*RECORDS TO PROCESS*.
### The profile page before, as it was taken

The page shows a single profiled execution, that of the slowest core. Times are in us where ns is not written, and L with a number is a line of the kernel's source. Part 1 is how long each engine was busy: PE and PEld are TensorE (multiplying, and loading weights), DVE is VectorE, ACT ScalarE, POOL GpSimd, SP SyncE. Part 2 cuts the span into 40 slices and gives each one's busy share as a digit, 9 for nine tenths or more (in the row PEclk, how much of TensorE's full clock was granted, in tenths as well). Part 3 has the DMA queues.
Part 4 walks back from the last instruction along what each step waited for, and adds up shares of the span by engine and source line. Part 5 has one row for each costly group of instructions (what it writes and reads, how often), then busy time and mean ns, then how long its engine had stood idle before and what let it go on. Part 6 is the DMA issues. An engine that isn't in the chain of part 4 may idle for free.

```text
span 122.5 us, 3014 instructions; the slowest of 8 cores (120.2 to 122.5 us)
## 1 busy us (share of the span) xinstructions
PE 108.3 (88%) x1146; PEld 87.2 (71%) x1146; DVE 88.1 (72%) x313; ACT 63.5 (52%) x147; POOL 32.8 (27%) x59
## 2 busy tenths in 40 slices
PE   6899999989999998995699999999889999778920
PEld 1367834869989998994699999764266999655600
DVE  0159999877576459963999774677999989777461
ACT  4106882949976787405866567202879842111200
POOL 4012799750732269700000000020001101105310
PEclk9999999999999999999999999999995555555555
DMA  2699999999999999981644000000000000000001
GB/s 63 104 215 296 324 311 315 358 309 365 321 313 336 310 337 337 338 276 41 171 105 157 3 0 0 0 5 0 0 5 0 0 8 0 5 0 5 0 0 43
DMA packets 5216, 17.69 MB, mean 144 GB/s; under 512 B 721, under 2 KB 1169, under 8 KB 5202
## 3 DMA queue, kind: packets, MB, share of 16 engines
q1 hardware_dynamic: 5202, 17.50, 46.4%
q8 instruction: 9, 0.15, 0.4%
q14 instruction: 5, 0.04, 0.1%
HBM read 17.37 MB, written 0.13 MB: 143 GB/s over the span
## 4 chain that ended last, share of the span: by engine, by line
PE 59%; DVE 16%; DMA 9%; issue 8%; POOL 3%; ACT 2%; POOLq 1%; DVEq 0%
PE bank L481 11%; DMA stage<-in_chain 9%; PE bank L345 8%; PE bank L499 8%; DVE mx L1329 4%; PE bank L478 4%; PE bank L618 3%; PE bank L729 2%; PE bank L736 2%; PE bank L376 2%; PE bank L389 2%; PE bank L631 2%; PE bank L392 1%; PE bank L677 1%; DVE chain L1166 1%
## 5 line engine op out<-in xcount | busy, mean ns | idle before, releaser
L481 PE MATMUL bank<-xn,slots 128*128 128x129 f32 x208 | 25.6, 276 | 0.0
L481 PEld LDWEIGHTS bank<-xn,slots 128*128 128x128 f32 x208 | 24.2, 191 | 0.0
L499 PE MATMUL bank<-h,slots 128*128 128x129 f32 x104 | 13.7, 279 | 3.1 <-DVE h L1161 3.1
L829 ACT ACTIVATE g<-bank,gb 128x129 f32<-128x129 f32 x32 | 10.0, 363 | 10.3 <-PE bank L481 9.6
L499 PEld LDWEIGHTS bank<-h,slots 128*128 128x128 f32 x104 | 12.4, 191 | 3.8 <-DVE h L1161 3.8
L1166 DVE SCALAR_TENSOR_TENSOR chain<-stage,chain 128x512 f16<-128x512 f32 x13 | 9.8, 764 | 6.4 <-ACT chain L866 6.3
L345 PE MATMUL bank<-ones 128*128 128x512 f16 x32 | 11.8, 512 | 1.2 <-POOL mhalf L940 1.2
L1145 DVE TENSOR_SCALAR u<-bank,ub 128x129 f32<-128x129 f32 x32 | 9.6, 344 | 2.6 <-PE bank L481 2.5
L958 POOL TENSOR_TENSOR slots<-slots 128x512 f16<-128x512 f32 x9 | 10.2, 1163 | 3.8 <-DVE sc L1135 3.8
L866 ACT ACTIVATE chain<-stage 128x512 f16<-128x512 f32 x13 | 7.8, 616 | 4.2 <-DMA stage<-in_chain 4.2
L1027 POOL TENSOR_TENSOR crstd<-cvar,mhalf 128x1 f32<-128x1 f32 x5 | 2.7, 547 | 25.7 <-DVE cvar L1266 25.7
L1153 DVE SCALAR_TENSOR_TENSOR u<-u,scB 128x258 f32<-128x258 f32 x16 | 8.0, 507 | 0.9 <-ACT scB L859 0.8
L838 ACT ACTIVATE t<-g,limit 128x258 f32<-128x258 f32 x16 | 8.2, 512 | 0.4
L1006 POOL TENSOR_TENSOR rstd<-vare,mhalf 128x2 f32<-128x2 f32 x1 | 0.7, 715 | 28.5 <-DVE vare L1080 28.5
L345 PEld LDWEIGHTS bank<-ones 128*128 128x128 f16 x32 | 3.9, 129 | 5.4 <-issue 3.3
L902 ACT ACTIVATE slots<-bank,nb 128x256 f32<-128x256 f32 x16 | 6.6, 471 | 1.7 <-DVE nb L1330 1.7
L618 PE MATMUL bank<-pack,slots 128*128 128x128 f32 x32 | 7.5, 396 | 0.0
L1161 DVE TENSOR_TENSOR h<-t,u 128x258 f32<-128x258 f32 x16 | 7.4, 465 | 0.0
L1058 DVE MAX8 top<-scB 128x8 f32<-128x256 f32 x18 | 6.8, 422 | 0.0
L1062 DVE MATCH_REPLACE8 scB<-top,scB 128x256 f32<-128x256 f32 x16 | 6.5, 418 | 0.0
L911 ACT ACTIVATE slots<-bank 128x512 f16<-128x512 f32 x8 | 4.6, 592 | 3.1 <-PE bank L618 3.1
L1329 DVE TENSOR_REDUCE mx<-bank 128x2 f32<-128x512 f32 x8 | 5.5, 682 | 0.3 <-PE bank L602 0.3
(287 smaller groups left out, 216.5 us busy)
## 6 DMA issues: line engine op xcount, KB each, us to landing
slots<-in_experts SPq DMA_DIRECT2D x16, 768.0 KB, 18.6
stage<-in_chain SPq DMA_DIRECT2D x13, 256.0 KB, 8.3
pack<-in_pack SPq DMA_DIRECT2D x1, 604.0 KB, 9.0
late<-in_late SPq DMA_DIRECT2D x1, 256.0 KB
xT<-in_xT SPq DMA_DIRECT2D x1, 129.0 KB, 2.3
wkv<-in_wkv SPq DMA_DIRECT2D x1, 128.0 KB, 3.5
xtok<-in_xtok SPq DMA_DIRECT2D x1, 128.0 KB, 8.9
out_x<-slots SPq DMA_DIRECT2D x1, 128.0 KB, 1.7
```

*PROMPT*. Search the data for "mhalf" and list every line in which it occurs.

*SOLUTION TO THIS TASK*.
L345 PE MATMUL bank<-ones 128*128 128x512 f16 x32 | 11.8, 512 | 1.2 <-POOL mhalf L940 1.2
L1027 POOL TENSOR_TENSOR crstd<-cvar,mhalf 128x1 f32<-128x1 f32 x5 | 2.7, 547 | 25.7 <-DVE cvar L1266 25.7
L1006 POOL TENSOR_TENSOR rstd<-vare,mhalf 128x2 f32<-128x2 f32 x1 | 0.7, 715 | 28.5 <-DVE vare L1080 28.5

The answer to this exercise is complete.